Les boîtes noires du vol Rio-Paris délivrent leurs secrets. Le drame qui a coûté la vie à 228 personnes le 1er juin 2009 s’est joué en 4 minutes et 23 secondes, entre le moment où le pilotage automatique de l’Airbus 330 a disjoncté et celui où l’appareil a touché la surface de l’océan Atlantique, révèle le Bureau d’enquêtes et d’analyses (BEA).

Signaux contradictoires

Deux copilotes étaient aux commandes cette nuit-là. Le commandant de bord est parti se reposer à 1h59, une procédure normale. A 2h10, alors que l’avion traverse une zone de turbulences à haute altitude, les sondes de mesure de vitesse placées sur la carlingue de l’avion gèlent. Le pilotage automatique tombe en panne, l’un des copilotes prend les commandes. Pendant environ une minute, l’écran communique deux mesures de vitesse incohérentes. L’alarme de décrochage, qui signale une chute de l’appareil, se déclenche. Le copilote cabre pour tenter de relever l’Airbus. Le second copilote tente d’appeler le commandant de bord à plusieurs reprises, lequel entre dans le cockpit environ 1 minute 30 après le début de l’incident. A 2h12, le commandant de bord dit n’avoir «aucune indication qui soit valable». Le pilote tente de ralentir, puis de piquer. Cela ne fonctionne pas. L’alarme de décrochage retentit à nouveau. L’avion monte jusqu’à ce que l’angle des ailes devienne trop élevé pour que l’air porte l’avion, qui entame une chute libre de 3 minutes 30 avant de s’écraser dans l’Atlantique.
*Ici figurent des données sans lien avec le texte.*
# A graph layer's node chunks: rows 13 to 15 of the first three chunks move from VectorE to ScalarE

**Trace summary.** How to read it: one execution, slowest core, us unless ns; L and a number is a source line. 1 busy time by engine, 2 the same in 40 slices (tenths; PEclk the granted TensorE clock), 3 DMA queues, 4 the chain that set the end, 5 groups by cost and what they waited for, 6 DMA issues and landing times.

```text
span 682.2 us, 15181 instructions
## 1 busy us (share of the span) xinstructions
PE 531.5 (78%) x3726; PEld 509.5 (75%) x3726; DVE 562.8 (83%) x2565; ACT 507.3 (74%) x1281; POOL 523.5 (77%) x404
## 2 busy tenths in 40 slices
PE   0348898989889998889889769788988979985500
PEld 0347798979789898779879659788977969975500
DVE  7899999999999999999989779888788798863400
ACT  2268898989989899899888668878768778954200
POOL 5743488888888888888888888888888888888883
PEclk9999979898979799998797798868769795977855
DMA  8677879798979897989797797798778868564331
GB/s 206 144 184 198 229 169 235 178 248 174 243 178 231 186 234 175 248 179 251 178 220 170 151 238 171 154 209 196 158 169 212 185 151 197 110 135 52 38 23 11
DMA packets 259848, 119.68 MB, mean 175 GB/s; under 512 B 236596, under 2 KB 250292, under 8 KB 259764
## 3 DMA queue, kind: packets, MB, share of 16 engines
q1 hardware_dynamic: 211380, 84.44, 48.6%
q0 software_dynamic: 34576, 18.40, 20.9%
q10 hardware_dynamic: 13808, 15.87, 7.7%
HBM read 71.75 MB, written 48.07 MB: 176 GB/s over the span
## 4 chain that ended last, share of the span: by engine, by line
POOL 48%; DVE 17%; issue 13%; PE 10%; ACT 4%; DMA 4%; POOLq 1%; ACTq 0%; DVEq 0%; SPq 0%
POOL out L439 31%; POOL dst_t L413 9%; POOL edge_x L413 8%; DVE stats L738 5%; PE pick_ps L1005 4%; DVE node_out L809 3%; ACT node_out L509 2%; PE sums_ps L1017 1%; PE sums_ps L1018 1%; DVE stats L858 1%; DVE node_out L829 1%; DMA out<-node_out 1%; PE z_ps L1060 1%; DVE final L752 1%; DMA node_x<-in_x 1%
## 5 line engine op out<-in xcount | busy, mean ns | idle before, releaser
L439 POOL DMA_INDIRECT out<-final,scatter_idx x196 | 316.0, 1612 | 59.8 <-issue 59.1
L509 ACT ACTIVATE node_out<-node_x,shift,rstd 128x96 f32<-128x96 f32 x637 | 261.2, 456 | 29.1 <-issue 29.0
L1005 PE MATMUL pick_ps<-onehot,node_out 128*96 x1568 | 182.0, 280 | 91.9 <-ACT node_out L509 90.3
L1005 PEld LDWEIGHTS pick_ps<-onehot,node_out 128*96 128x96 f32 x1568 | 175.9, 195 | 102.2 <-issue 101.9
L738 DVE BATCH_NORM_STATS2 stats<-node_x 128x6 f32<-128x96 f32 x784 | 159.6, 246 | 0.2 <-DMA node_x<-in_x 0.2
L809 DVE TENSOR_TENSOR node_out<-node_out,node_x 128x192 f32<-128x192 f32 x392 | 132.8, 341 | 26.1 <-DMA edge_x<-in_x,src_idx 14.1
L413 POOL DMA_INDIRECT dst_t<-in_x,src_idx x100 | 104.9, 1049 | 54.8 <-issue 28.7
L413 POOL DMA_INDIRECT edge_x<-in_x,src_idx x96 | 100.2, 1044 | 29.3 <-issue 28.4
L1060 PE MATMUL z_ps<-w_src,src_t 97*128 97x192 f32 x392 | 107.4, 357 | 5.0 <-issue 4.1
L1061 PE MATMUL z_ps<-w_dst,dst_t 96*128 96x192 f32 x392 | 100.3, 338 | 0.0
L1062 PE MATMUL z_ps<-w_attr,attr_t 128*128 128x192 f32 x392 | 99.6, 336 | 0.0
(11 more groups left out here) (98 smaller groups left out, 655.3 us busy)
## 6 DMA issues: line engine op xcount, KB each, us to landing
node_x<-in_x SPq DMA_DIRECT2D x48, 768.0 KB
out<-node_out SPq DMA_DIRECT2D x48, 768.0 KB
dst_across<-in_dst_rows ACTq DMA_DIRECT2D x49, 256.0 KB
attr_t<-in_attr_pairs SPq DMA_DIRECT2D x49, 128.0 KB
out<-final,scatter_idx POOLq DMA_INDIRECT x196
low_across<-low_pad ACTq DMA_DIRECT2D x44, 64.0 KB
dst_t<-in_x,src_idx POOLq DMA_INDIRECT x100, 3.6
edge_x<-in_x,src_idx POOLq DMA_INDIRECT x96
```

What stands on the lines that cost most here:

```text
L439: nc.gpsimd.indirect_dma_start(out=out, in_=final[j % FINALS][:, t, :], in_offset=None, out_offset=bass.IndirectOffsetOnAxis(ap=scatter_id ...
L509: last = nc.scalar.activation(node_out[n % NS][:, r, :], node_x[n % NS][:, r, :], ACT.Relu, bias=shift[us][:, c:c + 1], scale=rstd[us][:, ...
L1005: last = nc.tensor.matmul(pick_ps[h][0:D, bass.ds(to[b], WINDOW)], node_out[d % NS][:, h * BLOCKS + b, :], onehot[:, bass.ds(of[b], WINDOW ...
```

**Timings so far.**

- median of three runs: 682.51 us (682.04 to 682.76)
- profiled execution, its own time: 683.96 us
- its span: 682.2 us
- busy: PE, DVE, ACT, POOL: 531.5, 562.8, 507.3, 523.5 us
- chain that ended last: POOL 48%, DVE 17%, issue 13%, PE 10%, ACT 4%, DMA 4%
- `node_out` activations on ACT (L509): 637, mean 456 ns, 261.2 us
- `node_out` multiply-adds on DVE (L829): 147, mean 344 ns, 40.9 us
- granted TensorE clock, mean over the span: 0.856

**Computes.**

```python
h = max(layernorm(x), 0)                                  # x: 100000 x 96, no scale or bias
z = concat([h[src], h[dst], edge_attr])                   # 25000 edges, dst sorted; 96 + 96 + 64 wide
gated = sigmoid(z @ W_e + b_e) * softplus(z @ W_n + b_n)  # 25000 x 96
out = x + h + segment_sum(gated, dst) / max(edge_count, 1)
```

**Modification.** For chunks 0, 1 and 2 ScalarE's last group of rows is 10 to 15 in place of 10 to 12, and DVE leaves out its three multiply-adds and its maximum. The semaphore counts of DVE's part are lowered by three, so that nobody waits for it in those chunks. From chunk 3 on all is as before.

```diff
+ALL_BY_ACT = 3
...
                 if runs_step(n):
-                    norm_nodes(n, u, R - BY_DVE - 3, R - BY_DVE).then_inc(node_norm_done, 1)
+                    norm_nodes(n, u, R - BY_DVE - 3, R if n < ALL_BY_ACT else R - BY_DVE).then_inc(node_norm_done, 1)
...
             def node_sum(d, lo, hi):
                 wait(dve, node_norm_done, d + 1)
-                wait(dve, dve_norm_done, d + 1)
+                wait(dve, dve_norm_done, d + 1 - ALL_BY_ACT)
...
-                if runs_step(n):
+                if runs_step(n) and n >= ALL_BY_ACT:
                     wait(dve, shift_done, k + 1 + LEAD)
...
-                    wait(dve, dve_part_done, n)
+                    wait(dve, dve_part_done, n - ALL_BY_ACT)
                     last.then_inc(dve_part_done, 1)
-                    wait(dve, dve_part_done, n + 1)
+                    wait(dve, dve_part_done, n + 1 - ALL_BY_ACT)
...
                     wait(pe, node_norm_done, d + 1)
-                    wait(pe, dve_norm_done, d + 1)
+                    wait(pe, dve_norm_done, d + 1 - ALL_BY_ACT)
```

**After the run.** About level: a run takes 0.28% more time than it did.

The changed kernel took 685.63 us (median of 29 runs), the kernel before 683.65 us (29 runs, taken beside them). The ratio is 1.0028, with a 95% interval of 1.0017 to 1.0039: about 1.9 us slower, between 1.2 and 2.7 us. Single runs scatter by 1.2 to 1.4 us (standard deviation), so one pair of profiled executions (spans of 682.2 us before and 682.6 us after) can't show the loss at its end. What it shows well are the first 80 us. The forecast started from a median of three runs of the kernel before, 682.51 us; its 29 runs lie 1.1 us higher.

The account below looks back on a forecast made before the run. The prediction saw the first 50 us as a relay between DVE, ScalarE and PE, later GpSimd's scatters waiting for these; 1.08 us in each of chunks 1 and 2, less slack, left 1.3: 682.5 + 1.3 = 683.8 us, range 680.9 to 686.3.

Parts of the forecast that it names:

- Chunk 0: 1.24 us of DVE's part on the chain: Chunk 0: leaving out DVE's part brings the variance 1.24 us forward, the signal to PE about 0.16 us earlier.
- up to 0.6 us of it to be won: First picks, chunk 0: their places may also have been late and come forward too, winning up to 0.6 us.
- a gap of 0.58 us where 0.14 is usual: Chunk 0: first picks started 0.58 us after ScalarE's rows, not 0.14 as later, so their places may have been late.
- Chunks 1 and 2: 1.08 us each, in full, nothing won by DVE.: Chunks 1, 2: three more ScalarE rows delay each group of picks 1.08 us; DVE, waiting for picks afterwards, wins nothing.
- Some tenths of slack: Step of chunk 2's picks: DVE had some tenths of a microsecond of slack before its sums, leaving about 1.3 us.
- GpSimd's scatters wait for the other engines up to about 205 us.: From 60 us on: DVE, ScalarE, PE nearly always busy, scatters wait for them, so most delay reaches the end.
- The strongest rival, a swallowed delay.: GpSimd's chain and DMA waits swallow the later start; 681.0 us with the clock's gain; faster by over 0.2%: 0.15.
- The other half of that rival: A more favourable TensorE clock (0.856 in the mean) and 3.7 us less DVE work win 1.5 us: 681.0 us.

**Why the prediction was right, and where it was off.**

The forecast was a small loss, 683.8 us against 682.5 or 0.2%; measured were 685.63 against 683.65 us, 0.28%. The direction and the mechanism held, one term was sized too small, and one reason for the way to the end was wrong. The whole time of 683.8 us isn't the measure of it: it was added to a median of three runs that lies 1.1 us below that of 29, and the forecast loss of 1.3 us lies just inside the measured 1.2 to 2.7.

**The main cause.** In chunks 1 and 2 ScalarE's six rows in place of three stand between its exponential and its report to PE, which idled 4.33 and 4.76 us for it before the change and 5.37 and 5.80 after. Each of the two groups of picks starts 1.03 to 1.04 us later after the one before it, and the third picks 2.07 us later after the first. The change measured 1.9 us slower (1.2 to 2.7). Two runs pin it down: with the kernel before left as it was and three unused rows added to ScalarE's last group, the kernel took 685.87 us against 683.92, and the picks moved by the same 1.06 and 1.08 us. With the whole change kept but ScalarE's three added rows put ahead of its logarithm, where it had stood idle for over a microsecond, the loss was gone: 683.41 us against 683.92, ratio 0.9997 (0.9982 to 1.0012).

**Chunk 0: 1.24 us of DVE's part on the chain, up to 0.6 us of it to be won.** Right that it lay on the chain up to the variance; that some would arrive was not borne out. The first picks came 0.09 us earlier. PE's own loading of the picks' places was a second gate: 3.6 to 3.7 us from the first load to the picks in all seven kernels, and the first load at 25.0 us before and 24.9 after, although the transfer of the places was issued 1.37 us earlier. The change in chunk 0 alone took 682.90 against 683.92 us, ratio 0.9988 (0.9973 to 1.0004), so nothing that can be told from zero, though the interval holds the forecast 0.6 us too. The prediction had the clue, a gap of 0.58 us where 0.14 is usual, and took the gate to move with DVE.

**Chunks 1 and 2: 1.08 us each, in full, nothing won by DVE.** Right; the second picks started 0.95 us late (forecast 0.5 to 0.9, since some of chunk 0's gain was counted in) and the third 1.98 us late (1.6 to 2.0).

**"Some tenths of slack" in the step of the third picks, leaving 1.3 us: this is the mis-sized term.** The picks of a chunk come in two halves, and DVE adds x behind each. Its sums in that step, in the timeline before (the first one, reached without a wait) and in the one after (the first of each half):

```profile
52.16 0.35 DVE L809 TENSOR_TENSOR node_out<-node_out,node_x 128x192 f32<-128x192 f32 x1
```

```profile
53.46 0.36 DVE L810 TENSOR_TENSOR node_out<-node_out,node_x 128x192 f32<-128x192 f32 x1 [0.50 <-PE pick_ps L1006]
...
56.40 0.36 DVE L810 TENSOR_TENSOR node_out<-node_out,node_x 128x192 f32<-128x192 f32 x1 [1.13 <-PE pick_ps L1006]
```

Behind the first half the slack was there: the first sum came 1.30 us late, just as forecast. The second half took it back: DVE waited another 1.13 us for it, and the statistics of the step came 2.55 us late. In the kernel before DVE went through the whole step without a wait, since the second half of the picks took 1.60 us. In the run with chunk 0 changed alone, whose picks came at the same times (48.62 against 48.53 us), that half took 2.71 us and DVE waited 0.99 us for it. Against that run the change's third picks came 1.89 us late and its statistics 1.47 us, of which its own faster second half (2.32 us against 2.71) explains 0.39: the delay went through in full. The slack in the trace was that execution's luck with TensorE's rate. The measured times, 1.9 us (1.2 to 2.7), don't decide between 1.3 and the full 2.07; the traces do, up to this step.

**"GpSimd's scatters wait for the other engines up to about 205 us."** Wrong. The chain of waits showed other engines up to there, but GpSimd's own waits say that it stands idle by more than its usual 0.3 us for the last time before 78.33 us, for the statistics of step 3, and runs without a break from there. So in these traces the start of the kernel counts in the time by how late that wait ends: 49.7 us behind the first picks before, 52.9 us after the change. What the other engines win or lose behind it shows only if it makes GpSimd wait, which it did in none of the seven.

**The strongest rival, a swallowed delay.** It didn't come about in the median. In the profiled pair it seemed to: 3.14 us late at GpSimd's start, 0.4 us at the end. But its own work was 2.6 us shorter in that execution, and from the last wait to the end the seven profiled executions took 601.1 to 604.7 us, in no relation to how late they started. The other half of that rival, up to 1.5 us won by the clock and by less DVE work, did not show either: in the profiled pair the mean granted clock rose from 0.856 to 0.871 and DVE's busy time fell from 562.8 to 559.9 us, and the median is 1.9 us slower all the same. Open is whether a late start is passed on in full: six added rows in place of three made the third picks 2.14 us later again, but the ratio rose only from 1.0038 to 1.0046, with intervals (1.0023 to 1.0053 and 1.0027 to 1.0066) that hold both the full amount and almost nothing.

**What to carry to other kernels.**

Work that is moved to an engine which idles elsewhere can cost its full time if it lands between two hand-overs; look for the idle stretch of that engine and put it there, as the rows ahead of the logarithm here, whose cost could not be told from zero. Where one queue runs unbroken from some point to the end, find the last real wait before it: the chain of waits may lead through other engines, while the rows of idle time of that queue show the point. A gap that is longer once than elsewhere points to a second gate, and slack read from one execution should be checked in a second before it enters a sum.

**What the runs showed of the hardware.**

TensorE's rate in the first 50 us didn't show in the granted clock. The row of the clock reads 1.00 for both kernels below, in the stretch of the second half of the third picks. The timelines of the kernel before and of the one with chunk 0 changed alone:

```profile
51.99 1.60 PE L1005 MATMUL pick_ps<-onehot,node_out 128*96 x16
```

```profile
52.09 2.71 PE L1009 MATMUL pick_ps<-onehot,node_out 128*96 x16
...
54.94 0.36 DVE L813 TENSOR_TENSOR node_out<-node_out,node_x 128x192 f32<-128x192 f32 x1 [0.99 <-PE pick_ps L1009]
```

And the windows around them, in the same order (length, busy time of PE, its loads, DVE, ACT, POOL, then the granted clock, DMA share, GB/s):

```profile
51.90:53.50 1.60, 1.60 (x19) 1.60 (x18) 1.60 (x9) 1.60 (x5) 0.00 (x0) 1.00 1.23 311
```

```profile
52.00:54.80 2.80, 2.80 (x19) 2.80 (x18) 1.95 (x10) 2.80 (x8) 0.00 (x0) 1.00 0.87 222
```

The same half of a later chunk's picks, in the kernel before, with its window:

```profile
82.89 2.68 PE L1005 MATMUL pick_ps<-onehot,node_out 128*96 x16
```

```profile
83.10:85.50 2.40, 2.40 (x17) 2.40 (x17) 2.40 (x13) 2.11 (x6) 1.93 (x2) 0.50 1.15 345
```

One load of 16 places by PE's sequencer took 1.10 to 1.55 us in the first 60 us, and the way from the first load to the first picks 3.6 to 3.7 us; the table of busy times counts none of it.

La cause du drame reste encore mystérieuse. Le rapport du BEA vise à éclaircir les circonstances de l’accident, mais il n’indique pas si l’équipe de pilotes a commis une erreur. Le gel des sondes de vitesse est bien l’élément déclencheur. Le braquage a provoqué la chute de l’avion. Des experts cités notamment par Le Monde et Libération jugent cette décision inexplicable. Il fallait, précisent-ils, incliner l’avion afin de le remettre à plat et reprendre de la vitesse. Toutefois, l’équipe de pilotage se trouvait face à des informations contradictoires.

Libération a publié jeudi un rapport d’experts judiciaires indiquant que les équipes d’Air France n’étaient pas prêtes à faire face à une telle situation. Elles manquaient d’information et d’entraînement sur la procédure à suivre.